- Wealthy investors could be using media platforms to intentionally push markets down for their own benefit, President Donald Trump said in a Wednesday tweet.
- “When the so-called ‘rich guys’ speak negatively about the market, you must always remember that some are betting big against it, and make a lot of money if it goes down,” he wrote.
- Though it’s unclear if the president was referring to a specific commentator, several have spoken out to warn of future declines. Pershing Square CEO Bill Ackman caught flak in mid-March after projecting a gloomy downturn over a 30-minute CNBC appearance.
- More recently, billionaire investor Stanley Druckenmiller deemed the current stock market backdrop the worst risk-reward profile he’d seen in his career.
- Visit the Business Insider homepage for more stories.
Some prominent investors using media platforms to warn of a stock market crash are doing so to pad their short positions, President Donald Trump alleged in a Wednesday tweet.
“When the so-called ‘rich guys’ speak negatively about the market, you must always remember that some are betting big against it, and make a lot of money if it goes down,” the president wrote. “Then they go positive, get big publicity, and make it going up.”
He continued: “They get you both ways. Barely legal?”
While short-selling remains a legal practice, banning it is not unheard of. Shorting of financial stocks was temporarily halted in September 2008 as the financial crisis reached its peak. Several European nations including Italy, Spain, and France instituted similar policies in the wake of coronavirus-driven sell-offs.
Such bans have been criticised for escalating market chaos in already turbulent times. Securities and Exchange Commission Chair Jay Clayton said on March 30 the agency shouldn’t use such policies, as they interfere with free-market dynamics.

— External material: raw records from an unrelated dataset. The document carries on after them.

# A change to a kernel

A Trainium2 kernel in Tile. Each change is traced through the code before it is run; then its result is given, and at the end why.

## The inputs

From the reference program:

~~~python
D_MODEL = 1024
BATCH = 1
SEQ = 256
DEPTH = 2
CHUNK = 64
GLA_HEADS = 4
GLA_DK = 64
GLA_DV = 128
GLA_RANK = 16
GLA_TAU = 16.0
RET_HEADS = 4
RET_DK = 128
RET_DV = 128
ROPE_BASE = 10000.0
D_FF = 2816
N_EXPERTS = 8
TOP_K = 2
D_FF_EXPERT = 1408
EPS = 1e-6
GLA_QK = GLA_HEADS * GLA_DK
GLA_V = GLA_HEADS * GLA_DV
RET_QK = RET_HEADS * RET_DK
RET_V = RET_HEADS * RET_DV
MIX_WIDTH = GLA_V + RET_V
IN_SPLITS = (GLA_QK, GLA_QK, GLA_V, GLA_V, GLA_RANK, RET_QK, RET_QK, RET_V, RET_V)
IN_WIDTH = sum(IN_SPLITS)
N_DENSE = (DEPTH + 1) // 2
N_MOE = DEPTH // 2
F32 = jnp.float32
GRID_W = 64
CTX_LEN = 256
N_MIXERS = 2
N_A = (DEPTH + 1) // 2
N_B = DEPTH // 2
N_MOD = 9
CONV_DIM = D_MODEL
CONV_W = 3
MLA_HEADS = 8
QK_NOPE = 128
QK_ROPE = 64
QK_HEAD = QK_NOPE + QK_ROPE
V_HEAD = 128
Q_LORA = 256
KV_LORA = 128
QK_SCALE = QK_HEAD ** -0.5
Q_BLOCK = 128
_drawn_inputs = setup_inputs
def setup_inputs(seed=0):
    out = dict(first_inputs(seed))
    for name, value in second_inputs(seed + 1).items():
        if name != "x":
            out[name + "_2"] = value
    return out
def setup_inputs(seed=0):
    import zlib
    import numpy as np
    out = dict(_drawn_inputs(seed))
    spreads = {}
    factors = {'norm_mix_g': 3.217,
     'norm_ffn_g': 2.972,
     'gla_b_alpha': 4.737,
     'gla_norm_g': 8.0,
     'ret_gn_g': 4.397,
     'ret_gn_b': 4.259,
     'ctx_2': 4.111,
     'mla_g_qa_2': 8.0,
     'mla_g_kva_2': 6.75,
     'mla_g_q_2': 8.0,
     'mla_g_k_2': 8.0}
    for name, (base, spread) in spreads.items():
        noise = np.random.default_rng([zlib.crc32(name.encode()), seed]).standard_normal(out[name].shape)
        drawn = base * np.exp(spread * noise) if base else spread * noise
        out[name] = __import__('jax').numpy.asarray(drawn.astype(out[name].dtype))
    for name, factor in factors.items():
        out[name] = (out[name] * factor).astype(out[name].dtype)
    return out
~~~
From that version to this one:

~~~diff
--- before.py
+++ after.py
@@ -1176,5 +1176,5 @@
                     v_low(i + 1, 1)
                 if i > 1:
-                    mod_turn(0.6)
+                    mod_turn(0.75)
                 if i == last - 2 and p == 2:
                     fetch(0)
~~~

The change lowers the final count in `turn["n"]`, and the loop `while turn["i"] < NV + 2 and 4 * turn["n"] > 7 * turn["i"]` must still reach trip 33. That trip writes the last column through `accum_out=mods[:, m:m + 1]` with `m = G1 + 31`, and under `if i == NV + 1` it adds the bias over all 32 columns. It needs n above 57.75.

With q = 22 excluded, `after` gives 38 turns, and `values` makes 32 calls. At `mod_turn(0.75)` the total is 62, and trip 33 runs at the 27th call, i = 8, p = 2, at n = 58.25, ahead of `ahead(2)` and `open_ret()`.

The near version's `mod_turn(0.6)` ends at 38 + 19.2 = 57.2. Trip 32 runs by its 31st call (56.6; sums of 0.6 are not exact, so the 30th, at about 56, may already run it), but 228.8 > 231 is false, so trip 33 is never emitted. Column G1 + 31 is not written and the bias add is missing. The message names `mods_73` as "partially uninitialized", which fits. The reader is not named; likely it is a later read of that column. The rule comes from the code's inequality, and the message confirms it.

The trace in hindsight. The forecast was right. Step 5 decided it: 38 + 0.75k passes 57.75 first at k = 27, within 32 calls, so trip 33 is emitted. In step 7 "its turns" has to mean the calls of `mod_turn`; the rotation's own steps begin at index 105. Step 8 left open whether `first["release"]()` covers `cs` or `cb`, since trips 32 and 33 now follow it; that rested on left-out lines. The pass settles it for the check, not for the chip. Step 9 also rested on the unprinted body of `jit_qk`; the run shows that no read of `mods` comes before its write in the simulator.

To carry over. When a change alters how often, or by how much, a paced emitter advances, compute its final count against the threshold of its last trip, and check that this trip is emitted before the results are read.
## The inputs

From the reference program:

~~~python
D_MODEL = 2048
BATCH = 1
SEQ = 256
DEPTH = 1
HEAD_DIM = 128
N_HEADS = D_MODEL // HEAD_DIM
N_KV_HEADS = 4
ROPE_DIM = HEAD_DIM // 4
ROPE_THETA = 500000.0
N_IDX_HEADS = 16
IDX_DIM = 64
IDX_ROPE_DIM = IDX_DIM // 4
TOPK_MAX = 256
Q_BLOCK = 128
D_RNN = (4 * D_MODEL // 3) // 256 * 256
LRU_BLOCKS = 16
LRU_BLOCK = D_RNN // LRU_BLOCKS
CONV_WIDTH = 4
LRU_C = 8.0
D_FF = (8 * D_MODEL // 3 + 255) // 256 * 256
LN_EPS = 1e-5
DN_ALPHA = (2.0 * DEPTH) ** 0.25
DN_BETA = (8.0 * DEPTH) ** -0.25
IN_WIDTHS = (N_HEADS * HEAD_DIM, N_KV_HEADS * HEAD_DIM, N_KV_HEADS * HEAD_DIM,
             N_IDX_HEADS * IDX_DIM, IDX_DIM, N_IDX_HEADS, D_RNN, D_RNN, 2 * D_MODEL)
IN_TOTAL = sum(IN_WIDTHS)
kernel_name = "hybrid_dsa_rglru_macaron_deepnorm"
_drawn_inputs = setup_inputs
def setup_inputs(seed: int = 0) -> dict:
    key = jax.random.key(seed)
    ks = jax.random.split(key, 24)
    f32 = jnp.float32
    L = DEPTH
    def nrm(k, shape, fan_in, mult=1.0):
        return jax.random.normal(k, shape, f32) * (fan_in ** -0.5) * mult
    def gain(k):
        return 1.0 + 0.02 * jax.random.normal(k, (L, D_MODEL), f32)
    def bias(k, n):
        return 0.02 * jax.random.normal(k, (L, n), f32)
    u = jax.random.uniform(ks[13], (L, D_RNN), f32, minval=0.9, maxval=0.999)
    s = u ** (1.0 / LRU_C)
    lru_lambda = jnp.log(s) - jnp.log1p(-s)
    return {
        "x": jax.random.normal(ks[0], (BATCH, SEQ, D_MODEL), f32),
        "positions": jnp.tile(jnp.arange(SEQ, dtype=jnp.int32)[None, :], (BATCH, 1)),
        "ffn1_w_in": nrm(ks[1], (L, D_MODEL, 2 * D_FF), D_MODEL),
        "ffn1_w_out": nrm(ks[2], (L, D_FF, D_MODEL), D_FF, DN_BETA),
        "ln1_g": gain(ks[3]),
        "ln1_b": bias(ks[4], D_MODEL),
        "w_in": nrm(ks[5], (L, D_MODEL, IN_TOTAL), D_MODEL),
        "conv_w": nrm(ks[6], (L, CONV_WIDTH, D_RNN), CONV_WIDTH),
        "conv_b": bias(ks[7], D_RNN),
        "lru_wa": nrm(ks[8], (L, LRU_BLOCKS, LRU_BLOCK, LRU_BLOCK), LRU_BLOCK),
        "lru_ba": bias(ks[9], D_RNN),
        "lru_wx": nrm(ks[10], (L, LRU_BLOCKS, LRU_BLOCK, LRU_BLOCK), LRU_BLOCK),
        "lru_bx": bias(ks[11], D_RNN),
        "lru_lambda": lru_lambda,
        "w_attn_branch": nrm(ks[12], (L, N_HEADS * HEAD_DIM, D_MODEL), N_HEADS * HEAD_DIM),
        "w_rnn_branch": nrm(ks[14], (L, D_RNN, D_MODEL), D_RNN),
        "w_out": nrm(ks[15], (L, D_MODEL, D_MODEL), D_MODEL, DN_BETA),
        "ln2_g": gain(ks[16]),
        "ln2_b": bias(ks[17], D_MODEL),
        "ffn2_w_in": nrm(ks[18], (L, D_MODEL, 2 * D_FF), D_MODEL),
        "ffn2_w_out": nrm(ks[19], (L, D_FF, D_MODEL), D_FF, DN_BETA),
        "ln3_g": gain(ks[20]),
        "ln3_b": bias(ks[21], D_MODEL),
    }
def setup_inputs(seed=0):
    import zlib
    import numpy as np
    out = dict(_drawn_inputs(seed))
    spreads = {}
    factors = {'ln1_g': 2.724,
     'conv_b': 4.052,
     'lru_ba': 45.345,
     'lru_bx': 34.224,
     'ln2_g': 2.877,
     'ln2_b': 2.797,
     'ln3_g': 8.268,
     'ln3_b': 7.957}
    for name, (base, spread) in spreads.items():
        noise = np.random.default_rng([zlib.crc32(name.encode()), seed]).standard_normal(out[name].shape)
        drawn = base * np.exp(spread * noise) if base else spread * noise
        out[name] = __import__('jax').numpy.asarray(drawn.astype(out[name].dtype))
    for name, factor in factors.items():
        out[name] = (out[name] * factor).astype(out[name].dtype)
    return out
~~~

“You need to be able to be on the short side of the market in order to facilitate ordinary market trading,” he said in an interview with CNBC.
It’s unclear which high-profile market commentators the president may have been targeting in his morning tweet, but several fit the description. Pershing Square CEO Bill Ackman made waves in late March after turning a $US27 million credit-protection bet into $US2.6 billion as the financial sector was slammed by coronavirus fears.
Before mentioning the windfall to his clients, the fund manager made a passionate, 30-minute appearance on CNBC warning of a dire market downturn. The March 18 interview helped push stock indexes to intraday lows and drew allegations of fearmongering.
Ackman noted later that day he was “confident the president will do the right thing” and institute nationwide lockdowns.
More recently, billionaire investor Stanley Druckenmiller warned the stock market’s current risk-reward backdrop was “as bad as I’ve ever seen it.” He expressed doubt that the Federal Reserve’s easing measures would keep markets from tumbling again, and said he thought that a sharp economic rebound likely won’t materialise.
“I pray I’m wrong on this, but I just think that the V-out is a fantasy,” he said in a videoconference Tuesday with The Economic Club of New York.